Source data:
↓

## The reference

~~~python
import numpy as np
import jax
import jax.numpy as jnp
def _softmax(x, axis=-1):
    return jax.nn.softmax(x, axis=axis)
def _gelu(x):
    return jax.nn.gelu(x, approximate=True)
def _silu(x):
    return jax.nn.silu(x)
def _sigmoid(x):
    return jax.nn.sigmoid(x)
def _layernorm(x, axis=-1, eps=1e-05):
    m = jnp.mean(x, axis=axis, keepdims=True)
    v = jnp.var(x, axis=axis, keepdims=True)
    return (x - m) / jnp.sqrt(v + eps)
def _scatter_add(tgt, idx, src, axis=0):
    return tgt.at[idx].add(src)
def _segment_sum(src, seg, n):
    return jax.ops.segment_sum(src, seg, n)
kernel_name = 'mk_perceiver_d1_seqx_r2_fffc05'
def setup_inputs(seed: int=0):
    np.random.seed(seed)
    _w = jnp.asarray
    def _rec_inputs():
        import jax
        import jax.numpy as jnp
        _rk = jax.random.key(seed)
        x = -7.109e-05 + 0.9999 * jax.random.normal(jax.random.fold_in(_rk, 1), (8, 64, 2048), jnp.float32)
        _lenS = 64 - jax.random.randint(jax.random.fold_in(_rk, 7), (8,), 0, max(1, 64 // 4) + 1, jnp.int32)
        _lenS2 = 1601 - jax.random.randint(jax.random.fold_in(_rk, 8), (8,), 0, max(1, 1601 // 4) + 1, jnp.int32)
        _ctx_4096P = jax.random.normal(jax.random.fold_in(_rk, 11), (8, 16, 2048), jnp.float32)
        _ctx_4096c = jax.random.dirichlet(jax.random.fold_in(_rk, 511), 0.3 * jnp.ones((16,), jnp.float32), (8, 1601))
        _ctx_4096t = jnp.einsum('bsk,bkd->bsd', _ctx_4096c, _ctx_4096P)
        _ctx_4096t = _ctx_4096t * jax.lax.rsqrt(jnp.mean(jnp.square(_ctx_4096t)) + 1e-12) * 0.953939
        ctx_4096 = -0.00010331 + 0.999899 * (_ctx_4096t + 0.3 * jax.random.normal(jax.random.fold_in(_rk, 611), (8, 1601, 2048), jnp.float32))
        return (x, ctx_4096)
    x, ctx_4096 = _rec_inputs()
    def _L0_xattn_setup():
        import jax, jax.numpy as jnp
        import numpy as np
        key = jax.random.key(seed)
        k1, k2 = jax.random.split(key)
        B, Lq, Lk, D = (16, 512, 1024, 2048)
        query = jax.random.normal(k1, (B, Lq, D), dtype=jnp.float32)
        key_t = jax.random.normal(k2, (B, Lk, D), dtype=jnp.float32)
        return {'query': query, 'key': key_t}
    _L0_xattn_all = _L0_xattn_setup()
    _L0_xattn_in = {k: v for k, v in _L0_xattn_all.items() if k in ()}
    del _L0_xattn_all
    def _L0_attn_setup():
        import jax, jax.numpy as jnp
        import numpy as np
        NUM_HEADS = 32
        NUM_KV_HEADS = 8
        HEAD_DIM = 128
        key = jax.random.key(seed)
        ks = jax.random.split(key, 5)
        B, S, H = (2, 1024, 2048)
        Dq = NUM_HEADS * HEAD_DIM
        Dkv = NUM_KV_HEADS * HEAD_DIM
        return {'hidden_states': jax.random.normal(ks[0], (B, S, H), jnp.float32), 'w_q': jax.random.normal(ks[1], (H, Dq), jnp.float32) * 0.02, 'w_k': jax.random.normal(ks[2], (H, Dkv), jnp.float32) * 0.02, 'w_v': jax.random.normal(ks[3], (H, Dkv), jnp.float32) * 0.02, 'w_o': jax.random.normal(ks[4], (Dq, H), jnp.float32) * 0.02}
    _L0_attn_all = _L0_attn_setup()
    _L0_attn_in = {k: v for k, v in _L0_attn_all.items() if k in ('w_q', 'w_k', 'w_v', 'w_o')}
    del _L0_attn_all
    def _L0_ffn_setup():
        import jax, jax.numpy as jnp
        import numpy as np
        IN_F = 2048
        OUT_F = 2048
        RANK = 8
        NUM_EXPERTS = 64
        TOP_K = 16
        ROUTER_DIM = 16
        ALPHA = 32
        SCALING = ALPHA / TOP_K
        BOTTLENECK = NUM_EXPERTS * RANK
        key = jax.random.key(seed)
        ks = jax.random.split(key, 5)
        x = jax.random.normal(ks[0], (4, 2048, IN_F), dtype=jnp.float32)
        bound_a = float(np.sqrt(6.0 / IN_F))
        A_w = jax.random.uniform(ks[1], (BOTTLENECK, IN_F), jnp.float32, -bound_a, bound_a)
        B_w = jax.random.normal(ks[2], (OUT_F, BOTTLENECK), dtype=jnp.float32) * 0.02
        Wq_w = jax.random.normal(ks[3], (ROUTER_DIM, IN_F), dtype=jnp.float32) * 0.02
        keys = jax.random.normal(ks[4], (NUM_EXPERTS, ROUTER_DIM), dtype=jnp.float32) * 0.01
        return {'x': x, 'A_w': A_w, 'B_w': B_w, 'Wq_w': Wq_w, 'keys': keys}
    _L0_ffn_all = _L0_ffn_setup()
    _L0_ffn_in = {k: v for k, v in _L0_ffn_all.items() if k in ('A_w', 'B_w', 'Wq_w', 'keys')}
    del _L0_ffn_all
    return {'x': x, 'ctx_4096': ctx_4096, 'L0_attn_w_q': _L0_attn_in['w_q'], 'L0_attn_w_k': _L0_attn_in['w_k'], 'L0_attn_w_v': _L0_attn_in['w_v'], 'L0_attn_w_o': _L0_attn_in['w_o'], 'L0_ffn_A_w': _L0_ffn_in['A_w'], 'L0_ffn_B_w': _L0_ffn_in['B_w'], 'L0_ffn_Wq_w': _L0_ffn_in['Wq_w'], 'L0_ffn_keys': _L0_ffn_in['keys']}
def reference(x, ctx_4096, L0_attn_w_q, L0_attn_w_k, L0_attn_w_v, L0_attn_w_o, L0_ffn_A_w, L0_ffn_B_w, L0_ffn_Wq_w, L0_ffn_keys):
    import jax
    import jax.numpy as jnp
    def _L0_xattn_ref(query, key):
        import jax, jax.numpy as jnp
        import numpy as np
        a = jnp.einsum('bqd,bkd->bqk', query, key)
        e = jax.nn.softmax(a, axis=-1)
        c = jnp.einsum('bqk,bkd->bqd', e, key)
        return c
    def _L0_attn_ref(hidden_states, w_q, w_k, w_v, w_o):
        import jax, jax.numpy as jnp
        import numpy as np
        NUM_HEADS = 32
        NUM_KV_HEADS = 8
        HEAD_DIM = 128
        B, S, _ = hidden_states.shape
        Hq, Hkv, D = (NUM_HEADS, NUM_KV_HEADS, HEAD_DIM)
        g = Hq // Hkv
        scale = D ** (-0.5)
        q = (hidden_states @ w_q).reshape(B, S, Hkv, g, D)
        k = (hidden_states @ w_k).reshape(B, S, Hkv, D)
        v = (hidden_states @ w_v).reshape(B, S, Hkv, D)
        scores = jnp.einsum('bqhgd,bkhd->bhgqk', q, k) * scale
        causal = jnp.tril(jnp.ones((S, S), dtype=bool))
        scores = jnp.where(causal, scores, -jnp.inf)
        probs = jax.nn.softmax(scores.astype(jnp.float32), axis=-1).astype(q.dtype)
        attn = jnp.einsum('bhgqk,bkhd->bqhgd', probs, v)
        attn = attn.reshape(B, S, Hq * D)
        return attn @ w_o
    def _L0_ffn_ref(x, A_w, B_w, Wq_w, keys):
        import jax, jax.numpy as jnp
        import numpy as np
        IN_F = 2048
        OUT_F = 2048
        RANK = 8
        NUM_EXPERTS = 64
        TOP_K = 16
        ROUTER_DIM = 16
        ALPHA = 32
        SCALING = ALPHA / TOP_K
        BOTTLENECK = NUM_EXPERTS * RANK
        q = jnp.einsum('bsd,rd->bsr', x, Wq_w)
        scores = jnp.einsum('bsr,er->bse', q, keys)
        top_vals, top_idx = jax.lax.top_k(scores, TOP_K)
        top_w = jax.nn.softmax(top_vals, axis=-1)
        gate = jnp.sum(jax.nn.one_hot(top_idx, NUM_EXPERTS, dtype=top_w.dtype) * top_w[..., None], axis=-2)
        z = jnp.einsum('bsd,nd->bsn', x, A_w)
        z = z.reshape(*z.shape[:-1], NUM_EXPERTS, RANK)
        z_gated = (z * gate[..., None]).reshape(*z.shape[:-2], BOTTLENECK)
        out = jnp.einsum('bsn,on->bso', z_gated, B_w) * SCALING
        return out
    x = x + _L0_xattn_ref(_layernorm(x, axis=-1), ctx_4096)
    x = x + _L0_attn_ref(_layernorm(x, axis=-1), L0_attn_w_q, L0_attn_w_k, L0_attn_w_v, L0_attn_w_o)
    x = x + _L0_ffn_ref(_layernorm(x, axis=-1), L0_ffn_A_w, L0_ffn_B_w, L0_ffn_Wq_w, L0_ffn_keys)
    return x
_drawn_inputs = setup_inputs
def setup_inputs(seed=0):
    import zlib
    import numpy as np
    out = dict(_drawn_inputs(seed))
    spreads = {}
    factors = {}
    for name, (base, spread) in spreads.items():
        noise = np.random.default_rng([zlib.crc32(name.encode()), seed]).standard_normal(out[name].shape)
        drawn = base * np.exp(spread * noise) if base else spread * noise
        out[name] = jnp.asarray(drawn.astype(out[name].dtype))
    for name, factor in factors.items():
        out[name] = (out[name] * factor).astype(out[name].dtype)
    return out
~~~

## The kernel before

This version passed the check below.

↑

• Exercise goal: Wherever the string "spreads" appears in a line of the records, copy that line.

• Task answer:
    spreads = {}
    for name, (base, spread) in spreads.items():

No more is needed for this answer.